Herr Prof. Hardinghaus sprach daher die Empfehlung aus, den § 217 StGB in der jetzigen Form beizubehalten. Eine solidarische Gesellschaft benötige nicht vereinfachte Möglichkeiten zum Suizid, sondern den weiteren, konsequenten Ausbau der Hospizarbeit und Palliativversorgung zu Hause, im Krankenhaus oder im Pflegeheim, damit die Menschen ihr Leben in Würde beschließen können.

Das Bundesverfassungsgericht hörte darüber hinaus noch weitere Sachverständige an, um sich u.a. ein Bild über die Problematik der Feststellung der Freiverantwortlichkeit, über den Umgang mit Suizidwünschen und den Möglichkeiten der Palliativmedizin und Hospizarbeit zu verschaffen.
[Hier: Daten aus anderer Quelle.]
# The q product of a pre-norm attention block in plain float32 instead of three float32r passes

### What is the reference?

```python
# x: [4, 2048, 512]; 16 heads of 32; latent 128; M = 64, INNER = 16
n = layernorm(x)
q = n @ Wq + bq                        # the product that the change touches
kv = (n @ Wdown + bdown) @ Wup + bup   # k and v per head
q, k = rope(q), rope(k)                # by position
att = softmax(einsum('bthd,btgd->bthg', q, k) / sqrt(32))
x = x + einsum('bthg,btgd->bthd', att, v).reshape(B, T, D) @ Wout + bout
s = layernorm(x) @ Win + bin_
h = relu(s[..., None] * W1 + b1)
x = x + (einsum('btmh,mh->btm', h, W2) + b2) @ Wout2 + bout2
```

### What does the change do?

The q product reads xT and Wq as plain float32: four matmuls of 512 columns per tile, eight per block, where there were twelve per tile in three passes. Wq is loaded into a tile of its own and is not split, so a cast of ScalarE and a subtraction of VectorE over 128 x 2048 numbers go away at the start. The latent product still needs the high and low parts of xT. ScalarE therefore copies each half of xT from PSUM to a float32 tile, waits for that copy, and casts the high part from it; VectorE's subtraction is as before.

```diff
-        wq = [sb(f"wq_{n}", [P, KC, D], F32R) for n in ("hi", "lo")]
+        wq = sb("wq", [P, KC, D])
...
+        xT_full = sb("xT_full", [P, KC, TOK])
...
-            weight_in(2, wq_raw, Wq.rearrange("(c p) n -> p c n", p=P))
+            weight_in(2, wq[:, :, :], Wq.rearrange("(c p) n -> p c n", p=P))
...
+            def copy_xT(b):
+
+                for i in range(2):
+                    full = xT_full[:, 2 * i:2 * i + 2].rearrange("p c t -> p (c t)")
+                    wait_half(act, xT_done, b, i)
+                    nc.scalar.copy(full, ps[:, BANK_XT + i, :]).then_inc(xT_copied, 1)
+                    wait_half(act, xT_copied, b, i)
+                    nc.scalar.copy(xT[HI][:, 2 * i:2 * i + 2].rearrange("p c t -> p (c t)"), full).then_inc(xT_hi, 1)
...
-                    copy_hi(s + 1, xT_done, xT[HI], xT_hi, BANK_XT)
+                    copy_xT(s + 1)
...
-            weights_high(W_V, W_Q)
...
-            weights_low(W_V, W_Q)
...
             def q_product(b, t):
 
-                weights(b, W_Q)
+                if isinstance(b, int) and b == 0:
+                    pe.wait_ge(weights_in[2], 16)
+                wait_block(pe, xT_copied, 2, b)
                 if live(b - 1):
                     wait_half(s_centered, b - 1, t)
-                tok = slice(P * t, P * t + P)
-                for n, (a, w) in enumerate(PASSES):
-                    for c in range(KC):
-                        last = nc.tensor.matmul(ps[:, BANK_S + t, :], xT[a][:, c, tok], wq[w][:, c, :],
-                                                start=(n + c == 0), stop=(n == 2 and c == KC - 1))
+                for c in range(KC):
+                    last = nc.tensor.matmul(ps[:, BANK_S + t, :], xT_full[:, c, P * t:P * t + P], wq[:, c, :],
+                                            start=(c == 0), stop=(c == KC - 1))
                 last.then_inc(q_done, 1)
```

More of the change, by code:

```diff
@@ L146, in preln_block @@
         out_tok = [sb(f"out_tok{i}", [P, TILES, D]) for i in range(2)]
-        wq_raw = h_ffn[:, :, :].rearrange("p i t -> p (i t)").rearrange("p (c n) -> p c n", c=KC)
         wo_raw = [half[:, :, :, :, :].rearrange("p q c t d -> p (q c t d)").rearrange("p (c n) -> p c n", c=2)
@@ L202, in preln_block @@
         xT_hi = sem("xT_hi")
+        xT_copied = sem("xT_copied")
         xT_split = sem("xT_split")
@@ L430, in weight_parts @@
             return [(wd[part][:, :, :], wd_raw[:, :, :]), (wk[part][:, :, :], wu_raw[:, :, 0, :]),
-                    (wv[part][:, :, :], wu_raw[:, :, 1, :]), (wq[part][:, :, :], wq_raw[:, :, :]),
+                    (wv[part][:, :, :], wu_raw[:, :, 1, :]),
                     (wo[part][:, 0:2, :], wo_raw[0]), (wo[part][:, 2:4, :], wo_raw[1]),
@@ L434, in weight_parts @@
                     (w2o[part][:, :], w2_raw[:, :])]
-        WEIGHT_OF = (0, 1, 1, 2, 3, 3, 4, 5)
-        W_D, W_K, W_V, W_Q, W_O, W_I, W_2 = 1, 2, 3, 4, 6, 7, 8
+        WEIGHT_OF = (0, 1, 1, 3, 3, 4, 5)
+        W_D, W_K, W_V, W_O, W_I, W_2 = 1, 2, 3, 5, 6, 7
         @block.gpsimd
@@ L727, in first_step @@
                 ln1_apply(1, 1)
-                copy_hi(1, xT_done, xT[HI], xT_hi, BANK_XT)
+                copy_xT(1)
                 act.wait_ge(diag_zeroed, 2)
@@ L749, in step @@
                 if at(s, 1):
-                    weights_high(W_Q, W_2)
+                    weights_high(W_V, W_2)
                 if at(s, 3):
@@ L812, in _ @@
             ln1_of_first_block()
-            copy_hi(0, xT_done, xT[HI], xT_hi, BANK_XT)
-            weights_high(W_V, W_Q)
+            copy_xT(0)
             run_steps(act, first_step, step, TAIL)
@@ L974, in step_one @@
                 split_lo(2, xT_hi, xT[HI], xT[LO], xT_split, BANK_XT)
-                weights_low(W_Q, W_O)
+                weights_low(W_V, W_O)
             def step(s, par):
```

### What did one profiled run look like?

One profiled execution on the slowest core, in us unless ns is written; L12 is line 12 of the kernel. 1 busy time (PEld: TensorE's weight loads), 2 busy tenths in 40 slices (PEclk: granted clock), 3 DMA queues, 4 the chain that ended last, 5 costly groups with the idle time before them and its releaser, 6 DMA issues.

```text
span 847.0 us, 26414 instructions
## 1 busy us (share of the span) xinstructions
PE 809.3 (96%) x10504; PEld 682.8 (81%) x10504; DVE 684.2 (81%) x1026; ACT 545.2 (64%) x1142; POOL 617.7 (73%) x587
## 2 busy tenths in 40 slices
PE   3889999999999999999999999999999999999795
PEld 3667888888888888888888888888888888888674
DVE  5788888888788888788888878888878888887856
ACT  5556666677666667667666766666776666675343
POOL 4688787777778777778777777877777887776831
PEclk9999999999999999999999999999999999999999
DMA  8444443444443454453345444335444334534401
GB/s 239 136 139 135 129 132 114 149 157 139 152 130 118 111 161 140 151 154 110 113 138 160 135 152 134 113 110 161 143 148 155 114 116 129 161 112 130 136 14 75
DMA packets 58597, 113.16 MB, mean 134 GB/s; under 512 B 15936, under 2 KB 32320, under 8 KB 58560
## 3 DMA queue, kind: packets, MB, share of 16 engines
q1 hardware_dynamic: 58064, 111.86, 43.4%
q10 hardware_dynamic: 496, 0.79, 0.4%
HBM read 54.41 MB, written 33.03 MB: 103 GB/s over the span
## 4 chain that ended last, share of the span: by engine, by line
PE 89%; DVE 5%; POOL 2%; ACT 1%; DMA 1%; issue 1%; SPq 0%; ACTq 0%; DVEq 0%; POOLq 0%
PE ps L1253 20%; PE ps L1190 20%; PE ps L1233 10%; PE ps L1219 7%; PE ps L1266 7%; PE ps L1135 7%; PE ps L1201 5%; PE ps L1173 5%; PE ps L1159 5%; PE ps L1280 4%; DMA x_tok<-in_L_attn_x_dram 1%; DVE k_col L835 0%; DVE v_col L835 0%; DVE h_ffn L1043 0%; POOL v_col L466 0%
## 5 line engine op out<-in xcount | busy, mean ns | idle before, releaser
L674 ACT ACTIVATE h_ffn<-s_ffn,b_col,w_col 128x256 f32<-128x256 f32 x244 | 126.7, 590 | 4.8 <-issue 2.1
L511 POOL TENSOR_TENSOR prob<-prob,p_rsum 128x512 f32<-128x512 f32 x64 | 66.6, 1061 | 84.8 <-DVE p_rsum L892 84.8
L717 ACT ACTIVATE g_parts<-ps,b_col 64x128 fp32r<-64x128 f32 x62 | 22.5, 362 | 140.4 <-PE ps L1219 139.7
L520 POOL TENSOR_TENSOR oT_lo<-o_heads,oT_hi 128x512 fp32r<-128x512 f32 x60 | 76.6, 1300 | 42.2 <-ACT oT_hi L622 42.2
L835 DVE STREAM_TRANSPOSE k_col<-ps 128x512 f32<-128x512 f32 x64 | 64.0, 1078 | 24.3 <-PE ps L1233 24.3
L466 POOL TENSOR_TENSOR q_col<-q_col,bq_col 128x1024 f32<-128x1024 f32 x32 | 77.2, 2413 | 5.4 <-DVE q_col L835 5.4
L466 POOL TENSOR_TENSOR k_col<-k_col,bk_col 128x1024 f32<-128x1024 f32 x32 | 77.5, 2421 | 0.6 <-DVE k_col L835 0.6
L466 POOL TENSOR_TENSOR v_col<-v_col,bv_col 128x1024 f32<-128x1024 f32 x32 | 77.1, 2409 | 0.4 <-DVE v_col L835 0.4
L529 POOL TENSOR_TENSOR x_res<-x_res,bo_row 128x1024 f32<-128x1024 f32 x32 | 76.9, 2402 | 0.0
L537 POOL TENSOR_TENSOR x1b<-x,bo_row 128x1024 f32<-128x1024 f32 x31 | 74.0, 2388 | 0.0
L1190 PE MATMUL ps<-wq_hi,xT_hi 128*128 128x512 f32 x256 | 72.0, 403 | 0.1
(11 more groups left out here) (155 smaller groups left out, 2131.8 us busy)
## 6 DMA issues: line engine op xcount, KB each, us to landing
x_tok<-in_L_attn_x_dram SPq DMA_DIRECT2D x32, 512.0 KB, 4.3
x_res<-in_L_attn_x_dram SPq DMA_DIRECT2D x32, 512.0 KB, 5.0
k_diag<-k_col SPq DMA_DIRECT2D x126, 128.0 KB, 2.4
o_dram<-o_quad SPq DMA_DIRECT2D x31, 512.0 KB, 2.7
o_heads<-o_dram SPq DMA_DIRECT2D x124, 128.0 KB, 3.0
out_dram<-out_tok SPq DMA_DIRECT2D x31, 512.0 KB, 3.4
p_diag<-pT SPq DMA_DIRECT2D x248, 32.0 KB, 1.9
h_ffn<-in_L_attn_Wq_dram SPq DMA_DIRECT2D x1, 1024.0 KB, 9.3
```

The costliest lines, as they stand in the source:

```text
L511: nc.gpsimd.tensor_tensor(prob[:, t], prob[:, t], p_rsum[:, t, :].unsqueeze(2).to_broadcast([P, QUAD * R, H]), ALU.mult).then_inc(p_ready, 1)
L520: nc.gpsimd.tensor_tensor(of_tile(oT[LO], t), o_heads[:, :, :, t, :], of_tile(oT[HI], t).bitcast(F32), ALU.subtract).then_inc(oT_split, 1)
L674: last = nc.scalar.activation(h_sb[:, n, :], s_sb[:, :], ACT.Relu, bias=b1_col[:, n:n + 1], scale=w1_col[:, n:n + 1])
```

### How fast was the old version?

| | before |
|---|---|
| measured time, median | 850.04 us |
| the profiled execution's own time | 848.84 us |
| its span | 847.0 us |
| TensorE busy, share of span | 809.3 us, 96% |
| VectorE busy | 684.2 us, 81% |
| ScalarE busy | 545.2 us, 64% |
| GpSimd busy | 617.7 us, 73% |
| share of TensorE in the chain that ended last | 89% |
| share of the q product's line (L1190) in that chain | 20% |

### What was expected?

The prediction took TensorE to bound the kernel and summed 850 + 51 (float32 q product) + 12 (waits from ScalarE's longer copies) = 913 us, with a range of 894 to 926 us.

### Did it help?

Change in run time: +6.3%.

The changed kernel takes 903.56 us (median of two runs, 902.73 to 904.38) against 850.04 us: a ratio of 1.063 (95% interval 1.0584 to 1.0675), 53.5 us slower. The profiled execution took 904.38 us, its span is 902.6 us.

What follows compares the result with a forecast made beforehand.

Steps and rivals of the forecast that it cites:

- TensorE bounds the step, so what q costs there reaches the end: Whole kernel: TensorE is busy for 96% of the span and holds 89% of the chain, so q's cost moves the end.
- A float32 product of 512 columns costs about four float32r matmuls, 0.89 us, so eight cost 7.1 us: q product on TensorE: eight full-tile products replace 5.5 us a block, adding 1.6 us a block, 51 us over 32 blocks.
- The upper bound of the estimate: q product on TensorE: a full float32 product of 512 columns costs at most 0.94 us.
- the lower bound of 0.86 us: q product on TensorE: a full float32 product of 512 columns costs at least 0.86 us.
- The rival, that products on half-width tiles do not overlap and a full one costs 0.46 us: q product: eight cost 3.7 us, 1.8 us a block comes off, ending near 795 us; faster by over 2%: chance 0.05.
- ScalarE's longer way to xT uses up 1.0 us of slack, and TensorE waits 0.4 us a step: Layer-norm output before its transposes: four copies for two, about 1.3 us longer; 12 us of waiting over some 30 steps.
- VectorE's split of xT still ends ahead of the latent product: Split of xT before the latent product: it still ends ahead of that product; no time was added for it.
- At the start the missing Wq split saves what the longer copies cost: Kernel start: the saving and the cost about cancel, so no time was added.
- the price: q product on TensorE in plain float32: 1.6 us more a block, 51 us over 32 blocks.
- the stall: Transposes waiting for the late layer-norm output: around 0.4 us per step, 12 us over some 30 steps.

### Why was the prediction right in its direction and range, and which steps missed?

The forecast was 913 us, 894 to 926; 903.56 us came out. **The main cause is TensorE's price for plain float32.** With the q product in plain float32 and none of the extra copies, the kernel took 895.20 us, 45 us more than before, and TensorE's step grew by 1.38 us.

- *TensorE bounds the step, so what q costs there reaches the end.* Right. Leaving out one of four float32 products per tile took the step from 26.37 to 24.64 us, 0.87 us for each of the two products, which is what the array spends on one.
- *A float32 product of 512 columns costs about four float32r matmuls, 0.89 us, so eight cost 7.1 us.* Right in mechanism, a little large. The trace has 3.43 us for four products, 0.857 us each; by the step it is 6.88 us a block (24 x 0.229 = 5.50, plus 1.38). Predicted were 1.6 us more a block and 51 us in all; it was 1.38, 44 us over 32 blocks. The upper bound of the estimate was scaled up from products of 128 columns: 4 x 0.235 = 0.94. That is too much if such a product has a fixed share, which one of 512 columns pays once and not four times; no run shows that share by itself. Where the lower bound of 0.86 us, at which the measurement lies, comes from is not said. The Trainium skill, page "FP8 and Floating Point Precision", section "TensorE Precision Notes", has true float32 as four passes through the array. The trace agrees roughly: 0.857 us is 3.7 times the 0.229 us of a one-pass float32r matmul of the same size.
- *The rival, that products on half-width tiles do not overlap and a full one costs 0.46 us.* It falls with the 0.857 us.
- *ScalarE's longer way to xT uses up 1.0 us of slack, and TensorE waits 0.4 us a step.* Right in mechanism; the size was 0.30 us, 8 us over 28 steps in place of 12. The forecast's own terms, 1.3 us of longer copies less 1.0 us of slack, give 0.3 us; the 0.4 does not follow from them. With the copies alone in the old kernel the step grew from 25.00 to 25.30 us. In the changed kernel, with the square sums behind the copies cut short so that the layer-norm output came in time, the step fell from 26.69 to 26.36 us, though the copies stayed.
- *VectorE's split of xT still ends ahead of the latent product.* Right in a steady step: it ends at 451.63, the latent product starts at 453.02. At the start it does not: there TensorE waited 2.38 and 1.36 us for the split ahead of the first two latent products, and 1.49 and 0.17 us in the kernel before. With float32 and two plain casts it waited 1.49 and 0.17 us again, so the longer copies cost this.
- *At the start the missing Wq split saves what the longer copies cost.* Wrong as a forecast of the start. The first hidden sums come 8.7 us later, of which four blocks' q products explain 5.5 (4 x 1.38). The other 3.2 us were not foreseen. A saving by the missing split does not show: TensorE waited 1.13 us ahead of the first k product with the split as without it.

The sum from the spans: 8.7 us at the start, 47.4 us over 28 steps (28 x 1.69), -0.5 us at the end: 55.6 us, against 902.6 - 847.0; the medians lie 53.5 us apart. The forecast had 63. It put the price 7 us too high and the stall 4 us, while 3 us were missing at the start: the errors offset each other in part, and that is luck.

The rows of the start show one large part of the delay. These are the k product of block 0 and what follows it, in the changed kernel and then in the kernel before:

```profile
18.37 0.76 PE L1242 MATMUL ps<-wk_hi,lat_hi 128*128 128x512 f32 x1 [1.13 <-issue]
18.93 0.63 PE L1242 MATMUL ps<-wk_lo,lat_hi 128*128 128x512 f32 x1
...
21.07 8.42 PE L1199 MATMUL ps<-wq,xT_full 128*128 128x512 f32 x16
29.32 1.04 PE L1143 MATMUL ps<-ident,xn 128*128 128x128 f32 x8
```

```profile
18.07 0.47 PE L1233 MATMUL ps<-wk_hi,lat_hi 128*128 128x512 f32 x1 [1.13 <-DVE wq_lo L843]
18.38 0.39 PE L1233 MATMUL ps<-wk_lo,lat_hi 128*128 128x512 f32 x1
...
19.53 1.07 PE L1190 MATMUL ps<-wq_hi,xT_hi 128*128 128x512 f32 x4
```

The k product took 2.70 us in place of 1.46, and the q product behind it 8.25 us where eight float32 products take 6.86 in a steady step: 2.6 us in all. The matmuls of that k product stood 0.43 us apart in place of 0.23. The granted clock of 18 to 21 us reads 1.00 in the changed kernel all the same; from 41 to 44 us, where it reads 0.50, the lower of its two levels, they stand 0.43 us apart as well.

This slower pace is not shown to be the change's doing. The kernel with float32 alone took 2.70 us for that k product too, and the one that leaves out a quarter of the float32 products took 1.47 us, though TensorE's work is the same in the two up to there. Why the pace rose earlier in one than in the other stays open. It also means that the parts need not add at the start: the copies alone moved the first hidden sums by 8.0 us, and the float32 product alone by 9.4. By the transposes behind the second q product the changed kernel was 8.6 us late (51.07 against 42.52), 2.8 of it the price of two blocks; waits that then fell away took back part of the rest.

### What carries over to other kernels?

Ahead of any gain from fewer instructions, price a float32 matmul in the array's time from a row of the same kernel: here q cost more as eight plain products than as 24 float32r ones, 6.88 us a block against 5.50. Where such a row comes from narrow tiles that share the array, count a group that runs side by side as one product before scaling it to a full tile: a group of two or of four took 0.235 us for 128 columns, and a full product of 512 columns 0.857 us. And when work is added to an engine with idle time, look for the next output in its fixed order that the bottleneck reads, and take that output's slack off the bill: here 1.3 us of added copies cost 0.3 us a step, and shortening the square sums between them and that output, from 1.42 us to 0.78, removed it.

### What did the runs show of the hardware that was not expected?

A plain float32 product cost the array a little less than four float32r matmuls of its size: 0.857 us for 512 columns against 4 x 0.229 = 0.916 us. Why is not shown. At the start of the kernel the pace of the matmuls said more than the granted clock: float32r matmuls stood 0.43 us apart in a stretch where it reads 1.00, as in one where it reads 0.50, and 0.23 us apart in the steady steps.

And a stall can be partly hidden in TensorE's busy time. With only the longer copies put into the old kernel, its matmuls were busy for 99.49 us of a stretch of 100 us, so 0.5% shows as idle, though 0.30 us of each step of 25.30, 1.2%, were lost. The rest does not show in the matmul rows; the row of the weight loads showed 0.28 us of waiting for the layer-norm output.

Die Vertreter*innen des Bundestages verteidigten die Einführung des § 217 StGB, der die Autonomie besonders sensibler Gruppen am Lebensende schütze und gleichzeitig dafür sorge, dass die Hilfsangebote der Palliativmedizin und Hospizarbeit sowie die Suizidbeihilfe in Einzelfällen strafrechtlich unangetastet bleiben. Zwar könne jeder Mensch frei darüber entscheiden, seinem Leben ein Ende zu setzen. Sie plädierten jedoch noch einmal dafür, dass die Antwort der Gesellschaft auf Krankheit, Schmerzen, Ängste und Leiden und auf häufig ambivalent geäußerte Suizidwünsche nicht die erleichterte Möglichkeit des Suizides als Dienstleistungsangebot sein dürfe.

Das Bundesverfassungsgericht äußerte sich im Laufe der Verhandlung wiederholt kritisch zu § 217 StGB und gab zu bedenken, dass das Grundrecht auf Suizid möglicherweise durch die derzeitigen Einschränkungen ins Leere liefe. Die konkrete Autonomiegefährdung könne – so die Überlegung – ggf. auch durch prozedurale Sicherheiten (z.B. Beratungsangebote, längere Wartezeiten) als mildere gesetzgeberische Konstruktion geschützt werden.

Der DHPV sieht mit Sorge, dass das Urteil des Bundesverfassungsgerichts möglicherweise auf eine Liberalisierung der bisherigen Regelung hinauslaufen könnte, zumal die Erfahrung in anderen Ländern zeigt, dass prozedurale Sicherheitsmechanismen nicht immer greifen und enge Indikationsvorgaben mit der Zeit erweitert werden.

Ein Urteil wird in einigen Monaten erwartet.